Part II: building the module – create a module/script for recognising and reordering discontiguous multiword expressions
- Week 5 (6/19):
- Week 6 (6/26):
- Week 7 (7/3):
- Week 8 (7/10):
Deliverable #2: functioning discontiguous multiword processor, not yet integrated into Apertium
Part III: - integrating the module into Apertium (insert between Apertium-pretransfer and lt-proc-b)
- Week 9 (7/17):
- Week 10 (7/24):
- Week 11 (7/31): include support for discontiguous multiwords in specific pairs
- Week 12 (8/7): include support for discontiguous multiwords in specific pairs
Project completed: typologies and fully-integrated module for processing discontiguous multiwords
- Week 13 (8/14): testing
- Week 14 (8/21): pencils down
List your skills and give evidence of your qualifications.

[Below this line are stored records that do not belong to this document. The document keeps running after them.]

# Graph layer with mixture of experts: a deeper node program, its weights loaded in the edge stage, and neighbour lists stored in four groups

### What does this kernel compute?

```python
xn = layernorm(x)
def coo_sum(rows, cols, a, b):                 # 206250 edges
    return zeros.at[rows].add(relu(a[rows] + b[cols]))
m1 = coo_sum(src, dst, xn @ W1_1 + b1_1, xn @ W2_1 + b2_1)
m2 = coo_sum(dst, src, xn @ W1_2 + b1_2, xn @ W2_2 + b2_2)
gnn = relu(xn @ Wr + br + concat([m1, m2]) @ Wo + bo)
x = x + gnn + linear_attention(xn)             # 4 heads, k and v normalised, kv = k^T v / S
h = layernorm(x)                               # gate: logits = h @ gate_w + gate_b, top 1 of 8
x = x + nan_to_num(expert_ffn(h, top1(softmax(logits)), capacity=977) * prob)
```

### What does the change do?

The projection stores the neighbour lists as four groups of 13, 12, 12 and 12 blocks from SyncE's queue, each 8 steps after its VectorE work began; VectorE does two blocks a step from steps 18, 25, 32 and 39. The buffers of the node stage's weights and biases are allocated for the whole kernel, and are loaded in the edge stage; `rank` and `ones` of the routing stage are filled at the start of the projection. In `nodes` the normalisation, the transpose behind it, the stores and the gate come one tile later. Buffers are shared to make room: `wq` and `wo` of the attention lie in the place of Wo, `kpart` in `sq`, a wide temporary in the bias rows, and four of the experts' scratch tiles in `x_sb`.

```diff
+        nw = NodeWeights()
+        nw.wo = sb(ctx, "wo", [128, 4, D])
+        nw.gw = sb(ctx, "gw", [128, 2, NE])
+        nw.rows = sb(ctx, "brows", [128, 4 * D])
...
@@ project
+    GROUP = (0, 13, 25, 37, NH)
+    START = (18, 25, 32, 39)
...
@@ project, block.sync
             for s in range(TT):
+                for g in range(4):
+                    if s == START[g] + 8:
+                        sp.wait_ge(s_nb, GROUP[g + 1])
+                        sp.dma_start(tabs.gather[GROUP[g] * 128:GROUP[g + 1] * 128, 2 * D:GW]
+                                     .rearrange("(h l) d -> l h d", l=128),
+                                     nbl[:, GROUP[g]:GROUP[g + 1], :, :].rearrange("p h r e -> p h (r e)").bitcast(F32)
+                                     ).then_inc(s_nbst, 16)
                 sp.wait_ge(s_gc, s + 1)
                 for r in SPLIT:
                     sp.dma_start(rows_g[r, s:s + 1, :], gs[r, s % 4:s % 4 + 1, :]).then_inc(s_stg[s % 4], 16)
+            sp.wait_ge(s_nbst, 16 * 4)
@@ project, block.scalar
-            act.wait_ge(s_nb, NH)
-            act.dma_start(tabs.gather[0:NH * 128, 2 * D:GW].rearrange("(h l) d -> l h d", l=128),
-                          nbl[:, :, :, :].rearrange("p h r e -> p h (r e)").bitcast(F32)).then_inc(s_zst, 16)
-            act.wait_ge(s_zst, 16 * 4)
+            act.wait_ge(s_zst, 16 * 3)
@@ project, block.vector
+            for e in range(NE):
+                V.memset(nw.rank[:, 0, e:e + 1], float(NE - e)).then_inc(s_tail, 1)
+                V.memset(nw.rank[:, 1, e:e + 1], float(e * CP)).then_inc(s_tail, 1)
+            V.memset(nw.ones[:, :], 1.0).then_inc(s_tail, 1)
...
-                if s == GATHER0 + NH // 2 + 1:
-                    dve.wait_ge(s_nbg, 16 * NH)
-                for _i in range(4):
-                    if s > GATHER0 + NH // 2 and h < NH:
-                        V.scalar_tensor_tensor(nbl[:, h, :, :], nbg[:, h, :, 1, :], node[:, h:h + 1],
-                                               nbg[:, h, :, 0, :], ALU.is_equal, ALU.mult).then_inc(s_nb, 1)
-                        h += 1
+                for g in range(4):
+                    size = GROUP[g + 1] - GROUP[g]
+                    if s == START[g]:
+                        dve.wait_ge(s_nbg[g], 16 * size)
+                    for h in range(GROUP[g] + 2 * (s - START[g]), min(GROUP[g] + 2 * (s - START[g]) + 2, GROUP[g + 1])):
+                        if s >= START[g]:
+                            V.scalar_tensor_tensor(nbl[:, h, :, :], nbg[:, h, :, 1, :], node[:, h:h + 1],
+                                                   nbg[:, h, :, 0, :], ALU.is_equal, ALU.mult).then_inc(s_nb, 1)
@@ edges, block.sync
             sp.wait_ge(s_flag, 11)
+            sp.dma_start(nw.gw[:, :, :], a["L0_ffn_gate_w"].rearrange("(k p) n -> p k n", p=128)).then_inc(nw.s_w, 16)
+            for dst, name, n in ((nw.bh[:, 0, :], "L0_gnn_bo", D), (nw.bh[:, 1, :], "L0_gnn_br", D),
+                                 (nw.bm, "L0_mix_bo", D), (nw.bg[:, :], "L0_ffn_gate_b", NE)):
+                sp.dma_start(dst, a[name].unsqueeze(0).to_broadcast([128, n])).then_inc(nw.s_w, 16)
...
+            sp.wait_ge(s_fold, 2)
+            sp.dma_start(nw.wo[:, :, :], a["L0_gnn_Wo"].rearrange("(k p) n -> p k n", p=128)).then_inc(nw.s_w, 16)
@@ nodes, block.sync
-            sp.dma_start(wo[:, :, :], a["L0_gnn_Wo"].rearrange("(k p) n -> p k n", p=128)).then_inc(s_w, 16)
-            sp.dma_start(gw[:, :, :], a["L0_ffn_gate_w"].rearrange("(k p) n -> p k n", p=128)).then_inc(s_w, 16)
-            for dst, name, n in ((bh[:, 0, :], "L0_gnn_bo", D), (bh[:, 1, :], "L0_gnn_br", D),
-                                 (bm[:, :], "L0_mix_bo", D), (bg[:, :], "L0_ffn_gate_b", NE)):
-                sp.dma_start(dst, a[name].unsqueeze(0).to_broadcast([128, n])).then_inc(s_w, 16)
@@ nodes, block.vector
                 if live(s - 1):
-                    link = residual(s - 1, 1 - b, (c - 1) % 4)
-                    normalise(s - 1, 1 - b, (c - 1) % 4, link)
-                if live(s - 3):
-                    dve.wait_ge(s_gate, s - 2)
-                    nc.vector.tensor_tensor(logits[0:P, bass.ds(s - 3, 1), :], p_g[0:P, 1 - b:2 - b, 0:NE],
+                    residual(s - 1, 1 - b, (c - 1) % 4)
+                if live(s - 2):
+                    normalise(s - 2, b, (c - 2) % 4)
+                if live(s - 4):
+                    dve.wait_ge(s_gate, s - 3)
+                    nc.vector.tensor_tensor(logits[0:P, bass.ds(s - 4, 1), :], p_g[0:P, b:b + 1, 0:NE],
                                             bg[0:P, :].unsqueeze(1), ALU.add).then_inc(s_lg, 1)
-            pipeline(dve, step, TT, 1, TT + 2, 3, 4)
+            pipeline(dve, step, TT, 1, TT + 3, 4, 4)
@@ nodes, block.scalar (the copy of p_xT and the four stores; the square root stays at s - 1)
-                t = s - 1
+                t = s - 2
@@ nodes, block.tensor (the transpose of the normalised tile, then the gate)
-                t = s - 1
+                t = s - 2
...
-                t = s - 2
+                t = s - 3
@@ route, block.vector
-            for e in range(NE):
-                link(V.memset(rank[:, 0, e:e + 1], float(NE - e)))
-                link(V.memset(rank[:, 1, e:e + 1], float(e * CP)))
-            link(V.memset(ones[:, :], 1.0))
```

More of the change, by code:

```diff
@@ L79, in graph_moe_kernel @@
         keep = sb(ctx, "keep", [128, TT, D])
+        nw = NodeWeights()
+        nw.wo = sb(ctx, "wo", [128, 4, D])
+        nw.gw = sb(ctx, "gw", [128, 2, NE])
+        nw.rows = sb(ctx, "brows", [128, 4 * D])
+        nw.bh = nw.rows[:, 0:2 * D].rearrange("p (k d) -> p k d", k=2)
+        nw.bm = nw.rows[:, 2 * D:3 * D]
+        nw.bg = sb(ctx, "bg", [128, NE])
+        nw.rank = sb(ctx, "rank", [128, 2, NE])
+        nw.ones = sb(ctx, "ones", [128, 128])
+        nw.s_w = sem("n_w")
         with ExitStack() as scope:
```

I’m a second-year Computer Science major and Linguistics minor at Swarthmore College (United States). English is my native language and Spanish is a language that I studied for four years in high school.
- Relevant coursework: Data Structures/Algorithms, Computer Systems, Algorithm Analysis, Artificial Intelligence/Machine Learning, Syntax
- Technical skills: Python, C++, C, Java
- Coding challenges: https://github.com/irene-tang/discontiguous-multiwords (information is in the README)
List any non-Summer of Code plans you have for the summer.
If my project is accepted, then my plan is to complete GSoC and take some light elective course somewhere, either online or at a community college.